I hope this is a mis-understanding. There is nothing wrong with using both deauthorize and timeout, but the translator made it sound like you are using deauthorize sessions and not using vault timeout. Doing that would be less secure because deauthorize only happens manually, whereas timeout happens automatically.

@grb was suggesting that you should additionally use vault timeout actions, which are described in this help article: Vault Timeout Options | Bitwarden . It is these timeout-options that should be “routinely used” to keep your vault secure, since they happen automatically. I personally would not set it to anything longer than “On restart” and for phones I would not go above an hour.

image500×469 16.3 KB

Also, just like @grb and @Nail1684, I am NOT a bitwarden employee. All three of us are just a paying customers, like you, who want to help other customers get the most they can out of a product we like.

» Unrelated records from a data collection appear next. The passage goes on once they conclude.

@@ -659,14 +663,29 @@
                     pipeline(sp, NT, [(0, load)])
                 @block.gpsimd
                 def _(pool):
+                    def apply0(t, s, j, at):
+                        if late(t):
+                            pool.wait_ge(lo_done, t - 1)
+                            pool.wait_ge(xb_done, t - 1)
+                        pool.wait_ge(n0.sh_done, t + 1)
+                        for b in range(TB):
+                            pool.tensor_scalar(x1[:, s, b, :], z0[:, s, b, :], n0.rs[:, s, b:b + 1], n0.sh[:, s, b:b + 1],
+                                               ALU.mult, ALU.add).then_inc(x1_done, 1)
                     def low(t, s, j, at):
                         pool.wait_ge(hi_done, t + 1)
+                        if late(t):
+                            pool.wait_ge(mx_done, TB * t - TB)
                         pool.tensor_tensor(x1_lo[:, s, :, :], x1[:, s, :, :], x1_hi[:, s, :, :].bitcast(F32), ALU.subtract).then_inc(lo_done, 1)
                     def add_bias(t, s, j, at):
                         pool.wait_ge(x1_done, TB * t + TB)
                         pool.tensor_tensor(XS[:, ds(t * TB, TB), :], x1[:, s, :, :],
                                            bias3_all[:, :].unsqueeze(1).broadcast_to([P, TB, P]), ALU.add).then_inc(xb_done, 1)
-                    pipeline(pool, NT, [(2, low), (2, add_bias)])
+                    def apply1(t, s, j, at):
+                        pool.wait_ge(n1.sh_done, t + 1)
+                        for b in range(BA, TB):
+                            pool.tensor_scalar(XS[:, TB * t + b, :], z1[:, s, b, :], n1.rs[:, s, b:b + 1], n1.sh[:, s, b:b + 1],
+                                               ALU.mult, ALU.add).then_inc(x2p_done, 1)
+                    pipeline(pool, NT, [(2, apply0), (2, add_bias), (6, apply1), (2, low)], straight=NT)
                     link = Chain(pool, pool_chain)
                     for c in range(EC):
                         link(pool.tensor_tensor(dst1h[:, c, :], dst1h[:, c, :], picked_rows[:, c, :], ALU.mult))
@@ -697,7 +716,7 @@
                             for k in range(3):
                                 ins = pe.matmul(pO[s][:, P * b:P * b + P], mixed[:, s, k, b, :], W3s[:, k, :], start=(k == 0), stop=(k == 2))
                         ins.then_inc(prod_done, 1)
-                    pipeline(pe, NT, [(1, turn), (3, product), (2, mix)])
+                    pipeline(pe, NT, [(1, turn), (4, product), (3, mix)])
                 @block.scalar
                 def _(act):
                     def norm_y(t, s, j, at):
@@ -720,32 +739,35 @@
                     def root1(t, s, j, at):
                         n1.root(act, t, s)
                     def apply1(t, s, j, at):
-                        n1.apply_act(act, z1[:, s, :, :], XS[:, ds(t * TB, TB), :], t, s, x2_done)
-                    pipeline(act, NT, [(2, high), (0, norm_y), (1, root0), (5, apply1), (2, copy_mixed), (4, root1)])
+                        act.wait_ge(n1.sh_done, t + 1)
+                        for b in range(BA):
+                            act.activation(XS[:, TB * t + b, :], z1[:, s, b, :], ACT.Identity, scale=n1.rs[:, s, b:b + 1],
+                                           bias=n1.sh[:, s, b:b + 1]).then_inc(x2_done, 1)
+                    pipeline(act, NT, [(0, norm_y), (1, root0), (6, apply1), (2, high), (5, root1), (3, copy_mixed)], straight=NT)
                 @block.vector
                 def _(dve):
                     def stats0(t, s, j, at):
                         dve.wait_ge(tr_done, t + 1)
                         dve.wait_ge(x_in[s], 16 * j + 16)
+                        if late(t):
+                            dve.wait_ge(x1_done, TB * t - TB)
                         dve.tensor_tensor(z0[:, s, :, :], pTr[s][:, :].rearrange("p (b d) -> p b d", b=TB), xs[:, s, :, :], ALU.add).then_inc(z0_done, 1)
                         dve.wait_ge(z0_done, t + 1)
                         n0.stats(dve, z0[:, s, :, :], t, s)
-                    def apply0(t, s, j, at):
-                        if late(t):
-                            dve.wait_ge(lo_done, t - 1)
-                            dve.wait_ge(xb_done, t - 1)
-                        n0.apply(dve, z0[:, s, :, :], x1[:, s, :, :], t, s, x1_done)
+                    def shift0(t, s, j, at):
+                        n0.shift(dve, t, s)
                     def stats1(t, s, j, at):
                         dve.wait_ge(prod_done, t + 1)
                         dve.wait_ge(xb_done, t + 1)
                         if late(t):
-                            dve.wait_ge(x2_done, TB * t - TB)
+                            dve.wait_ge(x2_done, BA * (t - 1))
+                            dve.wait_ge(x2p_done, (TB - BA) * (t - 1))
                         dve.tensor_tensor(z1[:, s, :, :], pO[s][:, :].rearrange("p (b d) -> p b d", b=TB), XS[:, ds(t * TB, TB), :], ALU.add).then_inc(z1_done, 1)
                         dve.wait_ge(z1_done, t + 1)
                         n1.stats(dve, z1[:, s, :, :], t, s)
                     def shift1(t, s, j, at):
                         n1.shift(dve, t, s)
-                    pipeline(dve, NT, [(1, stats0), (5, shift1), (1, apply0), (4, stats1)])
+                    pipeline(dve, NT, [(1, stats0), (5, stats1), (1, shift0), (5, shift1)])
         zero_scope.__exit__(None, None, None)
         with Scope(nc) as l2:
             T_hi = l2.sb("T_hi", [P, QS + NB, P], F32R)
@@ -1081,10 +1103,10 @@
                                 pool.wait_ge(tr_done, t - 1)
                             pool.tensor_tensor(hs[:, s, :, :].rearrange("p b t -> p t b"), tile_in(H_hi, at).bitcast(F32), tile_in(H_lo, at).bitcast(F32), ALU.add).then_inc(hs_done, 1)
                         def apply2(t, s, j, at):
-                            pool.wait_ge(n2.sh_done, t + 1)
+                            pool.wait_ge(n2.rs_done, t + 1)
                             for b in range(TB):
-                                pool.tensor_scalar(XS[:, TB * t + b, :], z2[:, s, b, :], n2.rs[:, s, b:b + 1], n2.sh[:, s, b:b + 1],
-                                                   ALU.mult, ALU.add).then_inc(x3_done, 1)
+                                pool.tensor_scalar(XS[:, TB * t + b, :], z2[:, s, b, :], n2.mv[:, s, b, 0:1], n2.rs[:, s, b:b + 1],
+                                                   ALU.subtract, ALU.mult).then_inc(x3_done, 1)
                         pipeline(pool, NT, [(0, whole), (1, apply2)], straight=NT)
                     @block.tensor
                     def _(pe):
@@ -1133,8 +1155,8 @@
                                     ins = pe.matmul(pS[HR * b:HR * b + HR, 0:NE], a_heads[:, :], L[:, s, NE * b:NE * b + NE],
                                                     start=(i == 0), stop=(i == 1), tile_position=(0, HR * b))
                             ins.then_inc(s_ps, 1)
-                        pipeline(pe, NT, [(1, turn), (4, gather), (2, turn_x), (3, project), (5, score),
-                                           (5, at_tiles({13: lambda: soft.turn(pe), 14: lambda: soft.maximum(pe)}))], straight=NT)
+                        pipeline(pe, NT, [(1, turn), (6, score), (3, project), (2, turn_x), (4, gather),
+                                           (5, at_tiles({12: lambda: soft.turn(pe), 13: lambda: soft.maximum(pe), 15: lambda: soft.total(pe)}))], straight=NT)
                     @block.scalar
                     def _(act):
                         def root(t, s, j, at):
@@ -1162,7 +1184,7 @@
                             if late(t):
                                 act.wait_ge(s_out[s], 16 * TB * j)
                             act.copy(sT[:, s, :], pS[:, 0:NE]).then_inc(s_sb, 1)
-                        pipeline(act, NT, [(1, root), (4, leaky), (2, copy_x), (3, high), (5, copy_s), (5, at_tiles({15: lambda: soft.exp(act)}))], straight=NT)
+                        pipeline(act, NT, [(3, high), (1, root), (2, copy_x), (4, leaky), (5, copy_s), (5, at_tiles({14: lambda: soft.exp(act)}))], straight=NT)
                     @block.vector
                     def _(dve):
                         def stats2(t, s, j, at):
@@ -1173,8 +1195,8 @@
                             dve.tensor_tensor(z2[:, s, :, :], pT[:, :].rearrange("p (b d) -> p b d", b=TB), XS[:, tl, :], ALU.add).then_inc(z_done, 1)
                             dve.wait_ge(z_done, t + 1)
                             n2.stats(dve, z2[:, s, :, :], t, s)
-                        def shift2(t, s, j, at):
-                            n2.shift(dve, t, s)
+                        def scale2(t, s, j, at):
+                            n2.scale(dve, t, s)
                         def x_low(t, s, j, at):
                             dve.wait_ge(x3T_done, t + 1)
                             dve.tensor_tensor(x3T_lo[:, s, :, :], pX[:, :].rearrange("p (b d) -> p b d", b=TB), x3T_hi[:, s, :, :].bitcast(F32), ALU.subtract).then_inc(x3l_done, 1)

@grb, feel free to correct me if I misstated your position.

I don’t know why you are so defensive and angry, when I have certainly not stated anything like that.

I did not ignore it, but perhaps you didn’t read (or didn’t understand) the part of my response where I addressed the concern you had with this interaction.

I see no evidence that you have followed any advice that I’ve given, nor any evidence that it “doesn’t work”.

I have not blamed you for anything — please refrain from making such unfounded accusations. As a forum moderator, I strongly advise you to please review the Community Guidelines before posting any further comments in this thread.

If you want help, then you need to actually provide some information and evidence that would allow experienced Bitwarden users to help you, instead of lashing out at those users.

Personally, I am no longer interested in assisting with this case, but @Nail1684 and @DenBesten are both more than capable of troubleshooting, should they choose to continue engaging with you.

Best regards:

First of all, I would like to thank @denbesten for a different approach to the problem than the other two users who have responded to my post.
I’m just a “premium” user who has clicked a “Deauthorize Sessions” . It’s that option or button that I pressed twice.
What I see that is not well understood is that I cannot be blamed for using an option, even if it is an emergency according to some, and that does not work.
Using the vehicle analogy:
I can’t use the hazard lights because it’s not an emergency? And if when there is an emergency I use them and they don’t work, what will happen??
Last thought: Let’s say that I am a user, an investigative journalist by profession and I am in danger, I need to disavow the session of my computer that I cannot access and I have to do it from an internet café remotely. It will be closed ?? Or will I end up in garbage bags?
Thank you.

Nobody is “blaming” anybody. One thing to know is that in English, blaming or accusing someone of blaming is mildly rude. You may be using an “innocent” word in your native language, but the translator is changing it to something that is not.

I think everyone understands that you want deauthorization to be immediate. Everyone has that same desire. Fact is, though, that it is not. We can tell you why it is not and we can offer you alternatives to help work around the limitation of it not being immediate. However, we can not make it immediate because doing so depends on too many things outside our (and everyone’s – including the programmer’s) control.

To use one of your analogies, deauthorization is more like a road-flare. You need to stop the car, get them out of the trunk, light them and walk back 100 paces to properly warn oncoming traffic. Each of these items takes time and there are places where any of them could fail, such as your matches being wet. Despite these limitations, road-flares have value because they work even if your battery dies.

Timeout is more like brake lights. They come on automatically. Because of this, I know to slow down when I see lots of brake lights ahead. Hazard flashers don’t help nearly as much because I need to depend on others doing the “right thing”.

The one good thing you should take away from this is that since you tested “deauthorize”, you now know its limits and you now know that it alone is not enough.